Tukulpan zugu It is, among other Mapuche expressions, to exercise our capacity to dialogue with history, to bring to our present the living past, to recreate, to reconstruct events and knowledge, to explain the present, to obtain learning and to project the future. Tukulpan zugu: An urgent challenge in our time, which will allow us to travel from the demand of obligatory history to the transformation of the curriculum and to a deep reflection of the educational system. As part of this challenge, complex and non-adversary, the debate should be opened to take charge of genocide, colonization, plundering, implicit and naturalized racism in the formation of the Chilean State and its educational institutions in our Territories. As part of this challenge, it is urgent that the new generations should recognize that despite genocide and colonization, indigenous peoples and the Mapuche people are living peoples; Not petrified identities that have taxed the story of the crossbreeding that founded Chilean nationalism. It is the challenge to self-recognize that we have a language like Mapuzügun, not a dialect; To assume that we do not belong to the social place and of subordination that we have been assigned, such as servants, pawns, excellent gardeners (in the words of Villalobos), domestic workers, terrorists or appendices to a Chilean history of supplanting It plays in our own territories. It is the challenge of getting to know our diversities and contradictions, the importance of defending life in our history and the indispensable struggle for freedom and decolonization that we feel proud of.

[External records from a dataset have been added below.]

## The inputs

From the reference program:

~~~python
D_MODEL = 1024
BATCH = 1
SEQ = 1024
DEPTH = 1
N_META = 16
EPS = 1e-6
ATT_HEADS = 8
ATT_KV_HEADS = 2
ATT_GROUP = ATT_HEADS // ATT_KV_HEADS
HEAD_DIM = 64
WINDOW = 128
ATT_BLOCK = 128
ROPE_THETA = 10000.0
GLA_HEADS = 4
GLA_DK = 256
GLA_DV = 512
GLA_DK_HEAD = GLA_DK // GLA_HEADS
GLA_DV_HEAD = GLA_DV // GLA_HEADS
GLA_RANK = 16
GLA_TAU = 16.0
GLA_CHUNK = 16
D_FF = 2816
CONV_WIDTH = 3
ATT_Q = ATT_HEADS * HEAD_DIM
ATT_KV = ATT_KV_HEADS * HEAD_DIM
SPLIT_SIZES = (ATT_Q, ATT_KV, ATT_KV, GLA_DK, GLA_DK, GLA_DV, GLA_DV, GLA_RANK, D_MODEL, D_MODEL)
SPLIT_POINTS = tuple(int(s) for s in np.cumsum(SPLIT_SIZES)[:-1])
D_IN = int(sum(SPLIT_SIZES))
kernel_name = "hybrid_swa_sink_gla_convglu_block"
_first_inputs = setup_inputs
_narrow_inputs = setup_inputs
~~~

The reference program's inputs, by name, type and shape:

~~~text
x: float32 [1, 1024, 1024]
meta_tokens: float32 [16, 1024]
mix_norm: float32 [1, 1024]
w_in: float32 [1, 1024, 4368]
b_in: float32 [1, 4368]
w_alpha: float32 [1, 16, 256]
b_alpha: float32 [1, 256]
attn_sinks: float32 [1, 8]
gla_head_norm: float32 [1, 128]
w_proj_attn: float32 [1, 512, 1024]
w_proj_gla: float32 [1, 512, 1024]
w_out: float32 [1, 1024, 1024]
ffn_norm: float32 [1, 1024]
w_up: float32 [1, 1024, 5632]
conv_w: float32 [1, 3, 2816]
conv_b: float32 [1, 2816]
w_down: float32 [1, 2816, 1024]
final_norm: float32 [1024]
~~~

The new generations settled in our territories – and those who come to be integrated – have the right to speak frankly with this living past and with our present. Not only to rediscover, coexist and co-exist, but also to confront creatively these times of danger and interweaving creatively alternatives and New Horizons.

The content poured in this opinion column is the sole responsibility of its author, and does not necessarily reflect the editorial line or position of the counter.